Le 22 avril dernier marquait le retour à Toulouse, dans le cadre de la saison Les Grands Interprètes, du célèbre pianiste et compositeur turc Fazil Say. Cet artiste reste une exception dans le monde des virtuoses de l’instrument. Son jeu, son attitude au clavier, ses conceptions musicales en font un interprète hors du commun. Ce soir-là, Debussy et Schubert encadrent un groupe d’œuvres originales du pianiste lui-même.
Lors de sa dernière venue, également pour Les Grands Interprètes, le 19 avril 2022, Fazil Say était en compagnie de l’Orchestre de la Camerata de Salzbourg. Quelques-unes de ses œuvres étaient déjà inscrites au programme de cette soirée. Cette fois, plus encore que jadis, on retrouve les attitudes particulières qui caractérisent l’approche de l’interprète vis-à-vis des œuvres et du public. Tout au long du concert, Fazil Say commente par le geste la musique qu’il aborde. Il accompagne son jeu d’une chorégraphie corporelle étonnante. Levant la main, parfois les deux, pour appuyer tel accord, tel trait important, il prend parfois le public à témoin. Nous sommes loin ici de l’impassibilité de certains musiciens…
Cette fois, le pianiste ouvre son récital avec une série de pièces signées d’un compositeur qu’il affectionne, le grand Claude Debussy. Cinq Préludes extraits du Livre 1 témoignent de sa passion pour le compositeur dont il joue la musique comme s’il improvisait. Une grande fluidité caractérise Les sons et les parfums tournent dans l’air du soir. Il pare d’une lumière particulière La Fille aux cheveux de lin, alors que d’impressionnants crescendos animent La Cathédrale engloutie, comme porteuse de drames déchirants. La danse de Puck est jouée avec une totale liberté, à la manière d’une fantaisie. En revanche, Minstrels apparaît quelques peu martelé. L’épisode Debussy s’achève sur le mythique Clair de lune, extrait de la Suite bergamasque, pièce parée ici d’une belle poésie nocturne.
Trois œuvres originales de Fazil Say lui-même font écho au monde debussyste.

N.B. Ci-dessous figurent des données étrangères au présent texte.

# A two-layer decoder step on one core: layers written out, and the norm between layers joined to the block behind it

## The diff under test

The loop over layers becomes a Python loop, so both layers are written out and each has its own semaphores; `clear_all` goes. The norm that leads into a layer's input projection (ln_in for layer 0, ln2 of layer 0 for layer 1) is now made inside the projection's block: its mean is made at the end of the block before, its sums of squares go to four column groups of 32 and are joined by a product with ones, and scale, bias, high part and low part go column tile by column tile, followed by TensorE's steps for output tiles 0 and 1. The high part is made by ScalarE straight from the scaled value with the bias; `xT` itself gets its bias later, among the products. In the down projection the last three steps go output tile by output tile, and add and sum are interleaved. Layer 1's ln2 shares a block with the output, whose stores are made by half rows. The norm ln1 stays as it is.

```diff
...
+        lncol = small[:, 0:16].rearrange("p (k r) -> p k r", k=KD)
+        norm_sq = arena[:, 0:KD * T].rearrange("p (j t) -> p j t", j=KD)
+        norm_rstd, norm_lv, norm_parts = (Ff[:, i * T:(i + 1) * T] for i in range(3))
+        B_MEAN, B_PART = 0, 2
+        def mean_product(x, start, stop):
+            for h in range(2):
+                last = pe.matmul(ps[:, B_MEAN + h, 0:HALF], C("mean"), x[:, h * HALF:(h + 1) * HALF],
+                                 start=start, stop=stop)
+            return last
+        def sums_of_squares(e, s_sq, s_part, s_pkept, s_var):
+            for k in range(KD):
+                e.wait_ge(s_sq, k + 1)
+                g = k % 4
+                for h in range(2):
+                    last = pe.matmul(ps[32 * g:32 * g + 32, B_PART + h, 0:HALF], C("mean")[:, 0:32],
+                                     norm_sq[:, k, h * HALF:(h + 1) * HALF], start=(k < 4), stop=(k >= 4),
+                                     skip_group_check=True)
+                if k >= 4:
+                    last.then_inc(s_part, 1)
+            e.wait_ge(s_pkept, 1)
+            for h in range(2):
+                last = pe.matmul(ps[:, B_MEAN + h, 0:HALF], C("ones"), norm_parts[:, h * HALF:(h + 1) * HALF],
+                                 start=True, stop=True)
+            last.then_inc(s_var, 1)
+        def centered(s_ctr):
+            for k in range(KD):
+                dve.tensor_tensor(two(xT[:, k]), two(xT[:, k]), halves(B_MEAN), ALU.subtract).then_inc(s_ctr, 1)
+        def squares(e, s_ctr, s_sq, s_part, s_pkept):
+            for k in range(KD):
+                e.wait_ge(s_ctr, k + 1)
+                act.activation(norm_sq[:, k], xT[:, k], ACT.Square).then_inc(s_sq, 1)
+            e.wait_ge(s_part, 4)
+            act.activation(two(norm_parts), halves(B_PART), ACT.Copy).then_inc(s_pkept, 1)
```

Ces partitions étonnantes sont toutes imprégnées d’une écriture modale aux harmonies nettement orientalisantes et animées de rythmes forts et originaux. Le pianiste ne se contente pas d’investir toute la largeur du clavier. Il intervient aussi directement sur les cordes de l’instrument, soit pour en modifier la sonorité, soit pour les utiliser à la manière de celles d’une harpe. La première pièce, Kara Toprak (Black Earth) pour piano, opus 8, est inspirée d’une chanson très populaire en Turquie. Les deux Ballades Ses et Nazım, opus 12, sont liées à des événements dramatiques ayant affecté le compositeur. La première constitue d’ailleurs un hommage à l’écrivain Nazim Hikmet, persécuté et emprisonné pour ses opinions politiques. La Sonate pour piano, opus 99 intitulée Yeni hayat (New Life) aux trois mouvements enchaînés, s’inspire de la forme classique de la sonate. Particulièrement dynamique, cette œuvre s’achève sur l’impressionnante frénésie du final. Réjouissons-nous que cette musique d’aujourd’hui ait été particulièrement applaudie.
Toute la seconde partie est consacrée à la dernière sonate de Franz Schubert n°23, en si bémol majeur, D.960. Cet ultime chef-d’œuvre représente une sorte d’apothéose expressive de tout le romantisme. On note que c’est la seule œuvre du programme que Fazil Say joue avec la partition. Le pianiste donne l’impression de la « recomposer » selon sa personnalité. Ainsi, le Molto moderato initial est pris dans un tempo soutenu qui fluctue parfois d’une mesure à l’autre. Tout le mouvement sonne de manière éclatée. La multiplication des nuances au bénéfice du détail affecte quelque peu la ligne générale. En revanche, c’est dans l’Andante sostenuto que l’interprète déploie le meilleurs de l’émotion. Après la vivacité du Scherzo, l’Allegro ma non troppo final déborde de contrastes et de brio.
Largement acclamé, le musicien offre deux bis aux caractères opposés. Après la Gnossienne n° 1, d’Erik Satie, jouée avec cette distance si particulière propre au compositeur, une fantaisie échevelée sur le fameux thème de George Gershwin Summer time exploite la veine jazzistique dont le virtuose est à l’évidence un expert.